Record set:
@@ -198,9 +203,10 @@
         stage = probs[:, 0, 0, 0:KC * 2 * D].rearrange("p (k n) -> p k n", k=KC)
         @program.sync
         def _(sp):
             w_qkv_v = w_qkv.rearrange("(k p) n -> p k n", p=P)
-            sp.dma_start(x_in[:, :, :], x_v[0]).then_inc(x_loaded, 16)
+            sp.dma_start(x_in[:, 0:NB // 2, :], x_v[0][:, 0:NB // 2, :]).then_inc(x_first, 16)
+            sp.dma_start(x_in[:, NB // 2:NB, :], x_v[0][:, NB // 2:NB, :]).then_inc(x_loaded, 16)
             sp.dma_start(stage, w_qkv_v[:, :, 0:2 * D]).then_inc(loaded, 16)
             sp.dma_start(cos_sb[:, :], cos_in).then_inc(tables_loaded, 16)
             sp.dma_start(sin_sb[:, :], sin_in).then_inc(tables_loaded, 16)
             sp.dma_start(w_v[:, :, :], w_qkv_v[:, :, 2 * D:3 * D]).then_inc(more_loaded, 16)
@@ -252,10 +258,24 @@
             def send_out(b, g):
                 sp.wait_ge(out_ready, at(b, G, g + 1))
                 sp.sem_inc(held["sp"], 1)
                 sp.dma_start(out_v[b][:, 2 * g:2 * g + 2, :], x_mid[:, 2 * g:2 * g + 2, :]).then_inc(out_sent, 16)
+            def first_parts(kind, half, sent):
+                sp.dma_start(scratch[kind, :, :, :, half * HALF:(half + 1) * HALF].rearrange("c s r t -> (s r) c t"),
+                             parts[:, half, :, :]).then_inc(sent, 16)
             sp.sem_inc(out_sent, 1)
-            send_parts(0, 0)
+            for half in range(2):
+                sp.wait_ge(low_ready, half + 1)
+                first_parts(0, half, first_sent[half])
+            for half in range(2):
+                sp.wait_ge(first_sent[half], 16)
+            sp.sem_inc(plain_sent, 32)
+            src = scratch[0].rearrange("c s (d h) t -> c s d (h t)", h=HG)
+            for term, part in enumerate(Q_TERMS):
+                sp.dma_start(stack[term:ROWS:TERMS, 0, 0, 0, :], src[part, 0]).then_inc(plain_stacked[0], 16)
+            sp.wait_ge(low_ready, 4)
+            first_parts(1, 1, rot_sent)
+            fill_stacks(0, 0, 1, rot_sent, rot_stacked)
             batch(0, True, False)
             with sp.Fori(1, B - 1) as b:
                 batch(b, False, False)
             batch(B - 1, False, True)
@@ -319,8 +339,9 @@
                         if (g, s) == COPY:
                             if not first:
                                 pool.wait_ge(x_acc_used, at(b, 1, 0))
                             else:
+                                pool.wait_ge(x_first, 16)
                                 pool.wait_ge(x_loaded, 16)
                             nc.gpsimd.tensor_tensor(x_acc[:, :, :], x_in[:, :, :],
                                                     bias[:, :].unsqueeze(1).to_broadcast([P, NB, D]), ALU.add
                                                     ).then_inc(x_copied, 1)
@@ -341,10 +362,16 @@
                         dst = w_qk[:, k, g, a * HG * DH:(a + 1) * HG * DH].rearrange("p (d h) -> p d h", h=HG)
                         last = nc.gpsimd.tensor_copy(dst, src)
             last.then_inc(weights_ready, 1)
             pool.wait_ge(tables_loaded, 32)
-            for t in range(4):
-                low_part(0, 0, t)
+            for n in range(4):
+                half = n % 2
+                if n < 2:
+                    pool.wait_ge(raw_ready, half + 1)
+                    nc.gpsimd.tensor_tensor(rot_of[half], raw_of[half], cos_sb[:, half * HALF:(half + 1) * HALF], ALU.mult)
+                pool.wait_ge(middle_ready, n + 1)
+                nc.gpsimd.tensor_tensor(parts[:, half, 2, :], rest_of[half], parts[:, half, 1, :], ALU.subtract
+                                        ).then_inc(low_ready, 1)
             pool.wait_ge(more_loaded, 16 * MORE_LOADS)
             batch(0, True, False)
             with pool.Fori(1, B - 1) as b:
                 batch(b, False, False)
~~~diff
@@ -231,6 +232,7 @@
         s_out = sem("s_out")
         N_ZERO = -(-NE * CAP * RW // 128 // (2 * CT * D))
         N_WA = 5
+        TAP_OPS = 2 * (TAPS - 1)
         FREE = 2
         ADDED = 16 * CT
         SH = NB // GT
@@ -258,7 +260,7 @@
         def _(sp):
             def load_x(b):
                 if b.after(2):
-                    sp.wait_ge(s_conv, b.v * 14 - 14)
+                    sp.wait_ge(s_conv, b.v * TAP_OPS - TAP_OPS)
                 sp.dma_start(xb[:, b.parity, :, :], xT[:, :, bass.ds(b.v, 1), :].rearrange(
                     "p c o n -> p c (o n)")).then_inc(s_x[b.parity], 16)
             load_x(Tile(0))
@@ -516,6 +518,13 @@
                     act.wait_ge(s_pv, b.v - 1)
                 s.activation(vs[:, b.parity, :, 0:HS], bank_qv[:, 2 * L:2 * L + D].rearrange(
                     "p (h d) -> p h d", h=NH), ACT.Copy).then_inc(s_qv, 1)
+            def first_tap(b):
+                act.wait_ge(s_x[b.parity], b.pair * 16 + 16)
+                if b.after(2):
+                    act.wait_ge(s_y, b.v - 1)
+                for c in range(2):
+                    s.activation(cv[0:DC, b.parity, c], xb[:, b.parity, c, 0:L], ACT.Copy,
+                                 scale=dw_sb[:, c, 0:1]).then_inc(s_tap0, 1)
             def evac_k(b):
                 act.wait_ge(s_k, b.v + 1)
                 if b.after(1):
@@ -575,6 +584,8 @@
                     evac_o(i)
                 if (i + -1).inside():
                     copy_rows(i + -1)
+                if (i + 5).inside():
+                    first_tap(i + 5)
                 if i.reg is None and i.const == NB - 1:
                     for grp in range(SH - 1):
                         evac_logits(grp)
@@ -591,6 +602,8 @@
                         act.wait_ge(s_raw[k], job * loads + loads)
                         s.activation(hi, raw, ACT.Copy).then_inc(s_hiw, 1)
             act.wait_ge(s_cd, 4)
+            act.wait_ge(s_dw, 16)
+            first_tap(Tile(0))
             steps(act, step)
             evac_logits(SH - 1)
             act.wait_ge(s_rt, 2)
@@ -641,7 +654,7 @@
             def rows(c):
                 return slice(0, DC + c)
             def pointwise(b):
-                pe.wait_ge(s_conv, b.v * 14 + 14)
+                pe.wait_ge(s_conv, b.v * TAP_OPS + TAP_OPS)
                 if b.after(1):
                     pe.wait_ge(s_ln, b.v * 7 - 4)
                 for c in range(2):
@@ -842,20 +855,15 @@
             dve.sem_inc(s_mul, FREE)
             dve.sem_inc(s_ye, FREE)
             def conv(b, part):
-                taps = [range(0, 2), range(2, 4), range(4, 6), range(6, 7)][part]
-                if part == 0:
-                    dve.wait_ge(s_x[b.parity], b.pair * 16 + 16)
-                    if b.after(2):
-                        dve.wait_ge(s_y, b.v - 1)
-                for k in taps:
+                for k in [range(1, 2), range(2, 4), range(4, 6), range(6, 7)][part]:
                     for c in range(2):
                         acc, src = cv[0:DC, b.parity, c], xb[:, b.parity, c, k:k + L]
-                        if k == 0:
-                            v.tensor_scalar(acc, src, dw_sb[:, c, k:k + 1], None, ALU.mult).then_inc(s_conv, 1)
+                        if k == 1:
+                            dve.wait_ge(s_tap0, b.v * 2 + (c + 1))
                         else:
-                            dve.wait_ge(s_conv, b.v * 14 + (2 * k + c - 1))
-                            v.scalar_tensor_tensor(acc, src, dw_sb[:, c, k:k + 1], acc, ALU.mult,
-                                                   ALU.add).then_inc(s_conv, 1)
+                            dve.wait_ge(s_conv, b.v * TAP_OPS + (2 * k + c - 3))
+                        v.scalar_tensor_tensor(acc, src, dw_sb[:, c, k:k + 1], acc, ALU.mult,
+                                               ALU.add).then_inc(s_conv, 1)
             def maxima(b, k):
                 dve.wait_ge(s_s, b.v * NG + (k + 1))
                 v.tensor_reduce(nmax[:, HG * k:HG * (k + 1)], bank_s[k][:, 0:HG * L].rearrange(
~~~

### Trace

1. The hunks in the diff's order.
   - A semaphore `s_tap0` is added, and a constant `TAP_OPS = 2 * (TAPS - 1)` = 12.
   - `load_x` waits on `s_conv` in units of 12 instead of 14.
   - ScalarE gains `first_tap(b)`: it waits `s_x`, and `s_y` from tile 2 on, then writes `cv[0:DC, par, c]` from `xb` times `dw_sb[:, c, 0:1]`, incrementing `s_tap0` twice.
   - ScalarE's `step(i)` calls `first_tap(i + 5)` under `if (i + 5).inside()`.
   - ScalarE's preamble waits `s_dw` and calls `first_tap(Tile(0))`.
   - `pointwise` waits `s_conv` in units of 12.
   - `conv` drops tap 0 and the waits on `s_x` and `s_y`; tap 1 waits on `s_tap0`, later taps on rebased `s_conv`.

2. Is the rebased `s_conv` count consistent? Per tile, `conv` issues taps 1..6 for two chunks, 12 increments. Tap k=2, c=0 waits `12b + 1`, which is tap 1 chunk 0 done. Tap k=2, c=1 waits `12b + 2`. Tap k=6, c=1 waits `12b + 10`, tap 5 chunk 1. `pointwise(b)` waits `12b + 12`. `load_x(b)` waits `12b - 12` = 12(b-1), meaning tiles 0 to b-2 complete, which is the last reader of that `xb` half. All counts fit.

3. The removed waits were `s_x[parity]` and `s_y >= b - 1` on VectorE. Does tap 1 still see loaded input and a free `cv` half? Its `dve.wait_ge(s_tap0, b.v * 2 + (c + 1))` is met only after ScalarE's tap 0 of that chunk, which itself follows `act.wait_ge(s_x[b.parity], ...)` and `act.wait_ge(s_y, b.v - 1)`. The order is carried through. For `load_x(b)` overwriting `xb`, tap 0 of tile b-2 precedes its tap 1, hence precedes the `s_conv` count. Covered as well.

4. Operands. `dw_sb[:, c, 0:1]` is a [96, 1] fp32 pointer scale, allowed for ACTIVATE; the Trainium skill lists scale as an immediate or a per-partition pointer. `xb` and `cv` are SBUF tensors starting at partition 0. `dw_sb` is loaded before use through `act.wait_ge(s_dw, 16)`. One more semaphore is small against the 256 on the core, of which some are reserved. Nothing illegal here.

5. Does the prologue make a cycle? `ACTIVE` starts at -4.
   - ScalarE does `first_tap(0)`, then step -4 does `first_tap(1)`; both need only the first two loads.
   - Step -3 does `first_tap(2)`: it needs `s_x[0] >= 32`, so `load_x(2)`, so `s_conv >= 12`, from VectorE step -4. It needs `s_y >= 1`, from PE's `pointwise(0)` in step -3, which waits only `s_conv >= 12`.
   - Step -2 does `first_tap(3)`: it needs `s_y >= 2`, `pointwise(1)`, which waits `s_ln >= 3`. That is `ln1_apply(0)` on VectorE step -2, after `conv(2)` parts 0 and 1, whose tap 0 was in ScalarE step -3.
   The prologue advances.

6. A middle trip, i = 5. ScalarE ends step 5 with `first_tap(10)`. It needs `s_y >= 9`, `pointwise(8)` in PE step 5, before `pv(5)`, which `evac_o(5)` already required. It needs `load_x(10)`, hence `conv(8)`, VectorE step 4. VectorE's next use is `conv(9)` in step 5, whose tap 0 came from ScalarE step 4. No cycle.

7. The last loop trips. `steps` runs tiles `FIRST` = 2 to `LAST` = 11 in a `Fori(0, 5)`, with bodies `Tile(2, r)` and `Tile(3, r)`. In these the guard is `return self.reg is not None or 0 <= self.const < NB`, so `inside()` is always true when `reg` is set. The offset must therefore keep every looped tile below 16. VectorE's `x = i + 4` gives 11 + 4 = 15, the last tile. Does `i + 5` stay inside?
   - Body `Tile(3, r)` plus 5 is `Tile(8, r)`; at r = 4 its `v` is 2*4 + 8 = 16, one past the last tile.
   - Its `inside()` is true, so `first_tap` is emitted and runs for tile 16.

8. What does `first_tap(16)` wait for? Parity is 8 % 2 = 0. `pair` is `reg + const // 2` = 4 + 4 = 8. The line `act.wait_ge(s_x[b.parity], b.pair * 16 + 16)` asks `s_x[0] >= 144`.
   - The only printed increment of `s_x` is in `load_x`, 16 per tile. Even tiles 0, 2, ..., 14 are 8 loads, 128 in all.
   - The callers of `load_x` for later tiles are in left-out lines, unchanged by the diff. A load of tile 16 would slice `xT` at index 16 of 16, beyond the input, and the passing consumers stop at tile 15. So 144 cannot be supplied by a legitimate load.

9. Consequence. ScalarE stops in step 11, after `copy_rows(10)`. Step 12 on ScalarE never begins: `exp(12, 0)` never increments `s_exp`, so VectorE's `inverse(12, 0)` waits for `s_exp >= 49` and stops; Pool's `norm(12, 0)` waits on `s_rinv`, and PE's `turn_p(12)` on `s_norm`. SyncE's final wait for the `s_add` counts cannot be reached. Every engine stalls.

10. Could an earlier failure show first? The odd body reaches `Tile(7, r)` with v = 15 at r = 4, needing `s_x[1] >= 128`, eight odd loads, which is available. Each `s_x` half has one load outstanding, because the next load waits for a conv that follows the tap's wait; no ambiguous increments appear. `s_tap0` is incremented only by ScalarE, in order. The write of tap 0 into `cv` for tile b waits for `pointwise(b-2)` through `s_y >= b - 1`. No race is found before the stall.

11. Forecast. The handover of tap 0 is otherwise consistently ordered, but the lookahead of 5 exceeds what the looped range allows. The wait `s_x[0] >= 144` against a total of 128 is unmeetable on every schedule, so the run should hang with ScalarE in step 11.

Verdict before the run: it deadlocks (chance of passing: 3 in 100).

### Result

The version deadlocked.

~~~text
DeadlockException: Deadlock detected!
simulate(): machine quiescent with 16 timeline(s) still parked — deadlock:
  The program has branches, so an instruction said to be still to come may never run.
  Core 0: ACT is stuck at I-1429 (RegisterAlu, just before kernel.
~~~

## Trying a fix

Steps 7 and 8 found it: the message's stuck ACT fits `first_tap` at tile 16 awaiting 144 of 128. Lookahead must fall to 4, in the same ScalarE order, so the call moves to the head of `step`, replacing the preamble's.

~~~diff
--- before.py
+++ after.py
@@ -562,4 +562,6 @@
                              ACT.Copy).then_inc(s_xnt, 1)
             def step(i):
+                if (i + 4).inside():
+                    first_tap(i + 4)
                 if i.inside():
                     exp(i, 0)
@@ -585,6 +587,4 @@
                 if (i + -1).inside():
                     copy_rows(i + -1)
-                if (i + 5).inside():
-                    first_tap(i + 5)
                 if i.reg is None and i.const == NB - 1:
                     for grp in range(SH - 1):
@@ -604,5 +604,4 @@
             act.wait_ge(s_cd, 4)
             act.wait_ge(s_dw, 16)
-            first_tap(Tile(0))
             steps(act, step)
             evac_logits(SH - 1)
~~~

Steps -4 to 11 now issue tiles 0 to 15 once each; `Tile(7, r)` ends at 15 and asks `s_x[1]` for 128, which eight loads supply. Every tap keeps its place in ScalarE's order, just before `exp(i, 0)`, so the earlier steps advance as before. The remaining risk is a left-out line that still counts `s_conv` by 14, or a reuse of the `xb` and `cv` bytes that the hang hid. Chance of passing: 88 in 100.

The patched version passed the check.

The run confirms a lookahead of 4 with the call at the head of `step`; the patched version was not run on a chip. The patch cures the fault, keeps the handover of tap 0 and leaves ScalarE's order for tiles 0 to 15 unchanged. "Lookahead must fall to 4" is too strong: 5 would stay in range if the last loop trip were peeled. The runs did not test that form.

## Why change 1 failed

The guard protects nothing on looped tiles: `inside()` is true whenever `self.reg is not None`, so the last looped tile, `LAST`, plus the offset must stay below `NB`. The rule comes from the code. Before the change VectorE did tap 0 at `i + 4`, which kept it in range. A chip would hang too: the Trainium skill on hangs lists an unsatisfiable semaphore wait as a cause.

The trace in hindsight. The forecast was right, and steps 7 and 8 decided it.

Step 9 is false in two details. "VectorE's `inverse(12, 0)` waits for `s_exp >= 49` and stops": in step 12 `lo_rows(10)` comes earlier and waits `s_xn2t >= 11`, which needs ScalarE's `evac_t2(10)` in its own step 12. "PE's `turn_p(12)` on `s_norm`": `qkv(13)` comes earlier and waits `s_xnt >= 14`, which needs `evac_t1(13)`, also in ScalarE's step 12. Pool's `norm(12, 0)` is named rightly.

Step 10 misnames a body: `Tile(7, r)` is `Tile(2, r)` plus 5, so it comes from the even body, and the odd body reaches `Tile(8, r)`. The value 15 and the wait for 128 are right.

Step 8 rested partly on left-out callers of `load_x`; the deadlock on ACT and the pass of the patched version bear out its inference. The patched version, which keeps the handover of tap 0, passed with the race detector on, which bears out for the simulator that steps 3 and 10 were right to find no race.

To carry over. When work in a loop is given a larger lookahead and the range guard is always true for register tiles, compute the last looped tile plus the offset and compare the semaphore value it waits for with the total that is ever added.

Task prompt: Return every line holding the word "prologue" from the records.

Response to this task:
5. Does the prologue make a cycle? `ACTIVE` starts at -4.
   The prologue advances.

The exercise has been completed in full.